Which lines of the entries contain the string "names"? Please find them and copy them.

__EXERCISE MATERIALS__.
== Segment start ==

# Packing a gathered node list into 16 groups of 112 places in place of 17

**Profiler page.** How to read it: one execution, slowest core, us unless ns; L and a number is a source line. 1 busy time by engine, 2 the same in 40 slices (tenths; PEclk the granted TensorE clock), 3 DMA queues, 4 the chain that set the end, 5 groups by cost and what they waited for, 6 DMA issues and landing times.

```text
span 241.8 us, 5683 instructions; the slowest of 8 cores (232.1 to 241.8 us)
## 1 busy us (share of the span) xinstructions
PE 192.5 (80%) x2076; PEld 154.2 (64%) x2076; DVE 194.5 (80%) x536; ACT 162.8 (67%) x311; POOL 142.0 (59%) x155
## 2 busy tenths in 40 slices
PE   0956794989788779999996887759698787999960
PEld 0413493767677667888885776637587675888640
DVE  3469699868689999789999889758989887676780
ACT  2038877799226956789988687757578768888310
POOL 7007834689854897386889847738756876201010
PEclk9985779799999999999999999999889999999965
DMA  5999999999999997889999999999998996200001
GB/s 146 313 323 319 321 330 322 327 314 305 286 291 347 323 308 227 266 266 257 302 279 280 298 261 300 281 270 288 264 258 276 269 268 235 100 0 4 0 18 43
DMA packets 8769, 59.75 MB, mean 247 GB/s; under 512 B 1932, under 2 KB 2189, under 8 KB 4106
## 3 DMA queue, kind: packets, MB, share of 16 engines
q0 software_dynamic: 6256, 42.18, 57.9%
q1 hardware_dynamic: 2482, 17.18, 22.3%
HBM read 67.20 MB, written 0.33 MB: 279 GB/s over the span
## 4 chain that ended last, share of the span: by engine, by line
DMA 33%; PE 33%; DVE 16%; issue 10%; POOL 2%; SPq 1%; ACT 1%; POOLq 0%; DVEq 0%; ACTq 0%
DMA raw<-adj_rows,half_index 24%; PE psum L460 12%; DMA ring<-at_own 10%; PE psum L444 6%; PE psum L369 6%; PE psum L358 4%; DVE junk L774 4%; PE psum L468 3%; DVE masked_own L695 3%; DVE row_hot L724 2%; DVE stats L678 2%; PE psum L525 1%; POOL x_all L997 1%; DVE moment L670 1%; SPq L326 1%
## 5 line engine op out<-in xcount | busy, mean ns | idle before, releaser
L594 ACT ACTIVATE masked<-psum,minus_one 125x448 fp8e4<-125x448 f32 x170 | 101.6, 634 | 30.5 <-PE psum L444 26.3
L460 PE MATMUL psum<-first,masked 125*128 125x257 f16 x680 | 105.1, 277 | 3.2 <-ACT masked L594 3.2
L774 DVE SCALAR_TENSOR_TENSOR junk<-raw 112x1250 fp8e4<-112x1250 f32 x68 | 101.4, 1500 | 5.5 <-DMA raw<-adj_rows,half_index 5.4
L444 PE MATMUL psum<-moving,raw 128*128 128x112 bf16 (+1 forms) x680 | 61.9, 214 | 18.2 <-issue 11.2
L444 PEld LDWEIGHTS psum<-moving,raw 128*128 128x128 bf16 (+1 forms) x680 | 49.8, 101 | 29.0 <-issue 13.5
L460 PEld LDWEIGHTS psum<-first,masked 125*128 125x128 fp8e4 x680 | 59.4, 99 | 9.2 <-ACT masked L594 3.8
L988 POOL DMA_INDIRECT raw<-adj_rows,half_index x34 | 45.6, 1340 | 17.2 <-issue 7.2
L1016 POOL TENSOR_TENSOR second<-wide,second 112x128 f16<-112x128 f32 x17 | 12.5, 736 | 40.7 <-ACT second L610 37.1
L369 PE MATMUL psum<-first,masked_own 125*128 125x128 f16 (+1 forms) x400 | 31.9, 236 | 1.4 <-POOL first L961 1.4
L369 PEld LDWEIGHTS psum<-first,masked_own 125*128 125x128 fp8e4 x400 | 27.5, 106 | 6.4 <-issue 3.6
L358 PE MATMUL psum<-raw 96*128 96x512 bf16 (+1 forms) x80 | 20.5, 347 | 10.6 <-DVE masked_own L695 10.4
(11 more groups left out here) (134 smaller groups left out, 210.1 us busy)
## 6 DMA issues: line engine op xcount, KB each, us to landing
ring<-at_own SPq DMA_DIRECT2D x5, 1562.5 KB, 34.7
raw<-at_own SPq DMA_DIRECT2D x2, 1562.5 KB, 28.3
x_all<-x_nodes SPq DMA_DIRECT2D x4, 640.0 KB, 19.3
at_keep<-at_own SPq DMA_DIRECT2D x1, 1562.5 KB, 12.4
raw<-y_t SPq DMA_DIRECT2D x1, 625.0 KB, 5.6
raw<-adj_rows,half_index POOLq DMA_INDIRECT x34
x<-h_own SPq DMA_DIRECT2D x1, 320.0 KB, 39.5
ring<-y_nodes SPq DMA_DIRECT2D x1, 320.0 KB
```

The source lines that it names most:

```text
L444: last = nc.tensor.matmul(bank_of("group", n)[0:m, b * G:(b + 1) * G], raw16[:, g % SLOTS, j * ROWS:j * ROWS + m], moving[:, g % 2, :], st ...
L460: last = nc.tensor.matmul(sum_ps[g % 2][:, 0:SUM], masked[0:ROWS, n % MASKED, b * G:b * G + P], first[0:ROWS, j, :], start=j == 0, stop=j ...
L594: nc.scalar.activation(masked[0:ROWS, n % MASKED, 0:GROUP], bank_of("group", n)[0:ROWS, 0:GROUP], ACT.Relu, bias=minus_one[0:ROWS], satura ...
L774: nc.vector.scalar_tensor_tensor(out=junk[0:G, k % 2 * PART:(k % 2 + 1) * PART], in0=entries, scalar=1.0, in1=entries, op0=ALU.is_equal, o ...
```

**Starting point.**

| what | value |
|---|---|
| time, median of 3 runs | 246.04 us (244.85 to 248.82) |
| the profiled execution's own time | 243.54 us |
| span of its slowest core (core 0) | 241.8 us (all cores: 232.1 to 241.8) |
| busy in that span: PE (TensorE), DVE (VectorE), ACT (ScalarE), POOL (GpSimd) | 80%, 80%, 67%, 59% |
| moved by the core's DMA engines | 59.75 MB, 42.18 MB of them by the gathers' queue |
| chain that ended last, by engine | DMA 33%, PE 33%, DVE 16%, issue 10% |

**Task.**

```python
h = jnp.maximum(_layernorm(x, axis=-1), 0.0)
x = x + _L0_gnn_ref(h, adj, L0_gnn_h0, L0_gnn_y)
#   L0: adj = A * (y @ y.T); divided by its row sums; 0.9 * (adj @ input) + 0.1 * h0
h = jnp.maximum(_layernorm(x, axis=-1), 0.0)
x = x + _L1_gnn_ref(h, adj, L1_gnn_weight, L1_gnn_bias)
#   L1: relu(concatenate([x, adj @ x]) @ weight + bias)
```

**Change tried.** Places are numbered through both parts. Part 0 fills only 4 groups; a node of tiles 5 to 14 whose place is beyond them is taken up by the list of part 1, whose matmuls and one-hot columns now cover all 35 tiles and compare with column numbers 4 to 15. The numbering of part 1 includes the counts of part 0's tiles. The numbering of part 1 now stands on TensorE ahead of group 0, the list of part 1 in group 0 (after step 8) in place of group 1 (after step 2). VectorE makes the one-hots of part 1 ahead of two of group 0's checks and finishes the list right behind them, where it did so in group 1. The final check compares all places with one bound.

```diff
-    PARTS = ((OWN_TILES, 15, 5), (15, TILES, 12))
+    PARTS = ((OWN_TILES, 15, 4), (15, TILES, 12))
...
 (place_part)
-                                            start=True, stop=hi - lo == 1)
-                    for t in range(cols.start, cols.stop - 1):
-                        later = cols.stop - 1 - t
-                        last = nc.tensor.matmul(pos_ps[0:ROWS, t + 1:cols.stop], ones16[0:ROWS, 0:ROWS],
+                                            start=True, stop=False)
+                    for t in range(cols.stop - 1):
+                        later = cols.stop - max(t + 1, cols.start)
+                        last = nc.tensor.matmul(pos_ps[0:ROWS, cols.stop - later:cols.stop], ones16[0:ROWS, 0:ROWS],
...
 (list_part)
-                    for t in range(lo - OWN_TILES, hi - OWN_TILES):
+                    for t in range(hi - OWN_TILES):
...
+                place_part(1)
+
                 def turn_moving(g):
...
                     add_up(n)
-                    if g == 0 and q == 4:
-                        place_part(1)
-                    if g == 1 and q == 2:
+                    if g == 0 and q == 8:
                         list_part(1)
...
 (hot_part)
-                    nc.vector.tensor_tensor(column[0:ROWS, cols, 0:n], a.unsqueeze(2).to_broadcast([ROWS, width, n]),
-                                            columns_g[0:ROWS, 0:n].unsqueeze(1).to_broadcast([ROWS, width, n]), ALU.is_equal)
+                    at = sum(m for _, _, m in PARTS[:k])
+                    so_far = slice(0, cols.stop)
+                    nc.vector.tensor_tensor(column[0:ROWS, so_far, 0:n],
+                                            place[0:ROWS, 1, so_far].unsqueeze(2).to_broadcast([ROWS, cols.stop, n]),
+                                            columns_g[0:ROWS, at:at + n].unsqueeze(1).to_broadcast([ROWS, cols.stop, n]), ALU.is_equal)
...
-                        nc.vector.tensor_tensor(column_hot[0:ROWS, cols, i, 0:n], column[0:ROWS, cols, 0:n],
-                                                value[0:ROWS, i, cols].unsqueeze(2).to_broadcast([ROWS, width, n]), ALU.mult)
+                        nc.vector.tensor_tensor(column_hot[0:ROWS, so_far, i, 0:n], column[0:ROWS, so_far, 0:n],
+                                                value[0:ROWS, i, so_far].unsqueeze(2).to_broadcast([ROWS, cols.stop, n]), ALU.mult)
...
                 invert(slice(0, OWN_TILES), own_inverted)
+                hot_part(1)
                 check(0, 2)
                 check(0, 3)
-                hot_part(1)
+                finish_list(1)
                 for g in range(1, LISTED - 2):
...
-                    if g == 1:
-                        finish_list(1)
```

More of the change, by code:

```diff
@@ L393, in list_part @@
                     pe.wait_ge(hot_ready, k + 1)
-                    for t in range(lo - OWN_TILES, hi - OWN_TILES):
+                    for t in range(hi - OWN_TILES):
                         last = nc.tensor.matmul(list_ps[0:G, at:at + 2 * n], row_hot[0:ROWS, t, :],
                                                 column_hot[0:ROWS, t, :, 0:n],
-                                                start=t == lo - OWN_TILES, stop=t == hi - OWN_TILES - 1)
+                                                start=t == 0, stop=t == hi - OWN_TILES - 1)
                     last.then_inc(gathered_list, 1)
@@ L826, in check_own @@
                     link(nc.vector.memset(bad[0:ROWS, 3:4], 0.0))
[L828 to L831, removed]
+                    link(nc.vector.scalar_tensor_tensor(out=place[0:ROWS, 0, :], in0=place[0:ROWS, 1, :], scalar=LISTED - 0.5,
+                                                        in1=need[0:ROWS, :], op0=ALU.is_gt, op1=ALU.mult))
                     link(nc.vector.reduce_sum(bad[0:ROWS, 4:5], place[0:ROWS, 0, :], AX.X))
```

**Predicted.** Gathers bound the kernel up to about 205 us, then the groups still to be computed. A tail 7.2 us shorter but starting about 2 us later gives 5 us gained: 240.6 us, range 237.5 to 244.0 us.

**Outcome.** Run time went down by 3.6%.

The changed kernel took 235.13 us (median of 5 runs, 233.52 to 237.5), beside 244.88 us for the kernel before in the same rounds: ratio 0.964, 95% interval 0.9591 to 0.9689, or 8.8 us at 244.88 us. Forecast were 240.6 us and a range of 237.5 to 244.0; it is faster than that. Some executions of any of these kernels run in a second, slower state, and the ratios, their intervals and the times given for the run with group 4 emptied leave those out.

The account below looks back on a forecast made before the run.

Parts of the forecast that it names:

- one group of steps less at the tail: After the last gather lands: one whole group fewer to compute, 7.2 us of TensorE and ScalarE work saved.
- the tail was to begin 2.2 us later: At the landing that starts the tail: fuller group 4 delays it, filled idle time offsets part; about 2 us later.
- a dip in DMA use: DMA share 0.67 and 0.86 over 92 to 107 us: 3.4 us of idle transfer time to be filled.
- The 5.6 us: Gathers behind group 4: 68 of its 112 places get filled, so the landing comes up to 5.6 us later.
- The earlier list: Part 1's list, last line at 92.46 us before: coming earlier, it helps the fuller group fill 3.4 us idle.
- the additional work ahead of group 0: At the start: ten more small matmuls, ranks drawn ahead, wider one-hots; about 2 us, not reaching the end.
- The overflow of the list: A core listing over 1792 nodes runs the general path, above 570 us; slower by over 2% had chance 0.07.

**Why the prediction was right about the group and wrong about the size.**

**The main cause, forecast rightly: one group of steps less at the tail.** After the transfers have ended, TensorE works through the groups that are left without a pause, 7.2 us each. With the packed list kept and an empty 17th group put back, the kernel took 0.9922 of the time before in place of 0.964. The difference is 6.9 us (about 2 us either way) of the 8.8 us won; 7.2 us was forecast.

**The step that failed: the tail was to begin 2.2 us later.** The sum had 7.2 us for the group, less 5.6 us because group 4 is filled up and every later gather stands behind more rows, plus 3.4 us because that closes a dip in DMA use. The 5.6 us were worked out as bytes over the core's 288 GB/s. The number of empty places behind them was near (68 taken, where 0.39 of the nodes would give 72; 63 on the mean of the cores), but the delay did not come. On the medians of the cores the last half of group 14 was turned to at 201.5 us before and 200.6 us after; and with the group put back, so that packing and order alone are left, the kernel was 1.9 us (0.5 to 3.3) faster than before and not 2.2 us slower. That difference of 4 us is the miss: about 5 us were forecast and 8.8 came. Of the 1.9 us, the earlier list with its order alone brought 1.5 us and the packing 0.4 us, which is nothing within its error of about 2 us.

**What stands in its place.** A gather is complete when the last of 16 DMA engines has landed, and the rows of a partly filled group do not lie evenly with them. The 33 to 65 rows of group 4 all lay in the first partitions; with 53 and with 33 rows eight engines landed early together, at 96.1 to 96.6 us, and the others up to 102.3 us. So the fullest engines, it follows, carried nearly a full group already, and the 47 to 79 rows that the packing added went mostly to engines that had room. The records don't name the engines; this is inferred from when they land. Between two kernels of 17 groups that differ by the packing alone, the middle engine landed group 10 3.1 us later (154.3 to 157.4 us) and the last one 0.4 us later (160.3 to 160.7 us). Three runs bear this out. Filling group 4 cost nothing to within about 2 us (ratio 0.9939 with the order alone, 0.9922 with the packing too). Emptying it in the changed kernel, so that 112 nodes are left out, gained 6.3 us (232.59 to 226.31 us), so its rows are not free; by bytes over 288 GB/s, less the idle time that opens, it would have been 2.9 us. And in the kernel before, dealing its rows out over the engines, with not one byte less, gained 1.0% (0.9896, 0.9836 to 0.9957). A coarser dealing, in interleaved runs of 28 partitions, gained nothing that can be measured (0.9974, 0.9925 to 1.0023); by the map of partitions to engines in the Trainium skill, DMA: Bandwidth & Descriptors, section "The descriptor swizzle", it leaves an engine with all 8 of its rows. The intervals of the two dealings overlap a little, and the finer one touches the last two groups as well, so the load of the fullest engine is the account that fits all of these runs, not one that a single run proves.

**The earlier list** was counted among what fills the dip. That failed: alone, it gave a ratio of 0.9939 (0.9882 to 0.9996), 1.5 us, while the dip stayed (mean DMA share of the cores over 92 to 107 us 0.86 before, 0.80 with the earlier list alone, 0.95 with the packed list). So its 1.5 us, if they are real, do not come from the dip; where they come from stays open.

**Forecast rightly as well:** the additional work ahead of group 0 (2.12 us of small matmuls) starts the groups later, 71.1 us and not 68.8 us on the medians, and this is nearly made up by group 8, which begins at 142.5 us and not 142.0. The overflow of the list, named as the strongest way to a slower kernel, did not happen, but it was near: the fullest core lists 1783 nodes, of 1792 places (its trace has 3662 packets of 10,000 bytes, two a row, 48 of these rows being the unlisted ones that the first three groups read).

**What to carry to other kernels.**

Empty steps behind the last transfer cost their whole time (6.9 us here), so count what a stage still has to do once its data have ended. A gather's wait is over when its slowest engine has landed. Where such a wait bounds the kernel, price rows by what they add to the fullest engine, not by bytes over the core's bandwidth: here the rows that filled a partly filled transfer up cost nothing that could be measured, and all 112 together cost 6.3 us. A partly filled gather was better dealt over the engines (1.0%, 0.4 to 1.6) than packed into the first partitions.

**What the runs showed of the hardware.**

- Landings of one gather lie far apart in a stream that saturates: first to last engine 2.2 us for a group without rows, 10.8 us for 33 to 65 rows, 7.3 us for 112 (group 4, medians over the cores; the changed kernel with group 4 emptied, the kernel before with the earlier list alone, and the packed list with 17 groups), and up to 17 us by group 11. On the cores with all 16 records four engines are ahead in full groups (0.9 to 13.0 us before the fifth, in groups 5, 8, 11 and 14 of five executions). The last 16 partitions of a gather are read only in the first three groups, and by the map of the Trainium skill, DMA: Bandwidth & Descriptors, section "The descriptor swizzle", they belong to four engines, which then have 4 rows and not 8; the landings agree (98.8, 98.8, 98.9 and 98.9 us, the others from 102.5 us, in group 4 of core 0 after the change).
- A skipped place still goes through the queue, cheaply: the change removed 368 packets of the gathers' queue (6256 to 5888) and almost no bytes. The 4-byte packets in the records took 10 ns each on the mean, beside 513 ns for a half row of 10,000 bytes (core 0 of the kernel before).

== Segment end ==

__TASK RESULT__.
The source lines that it names most:
Parts of the forecast that it names:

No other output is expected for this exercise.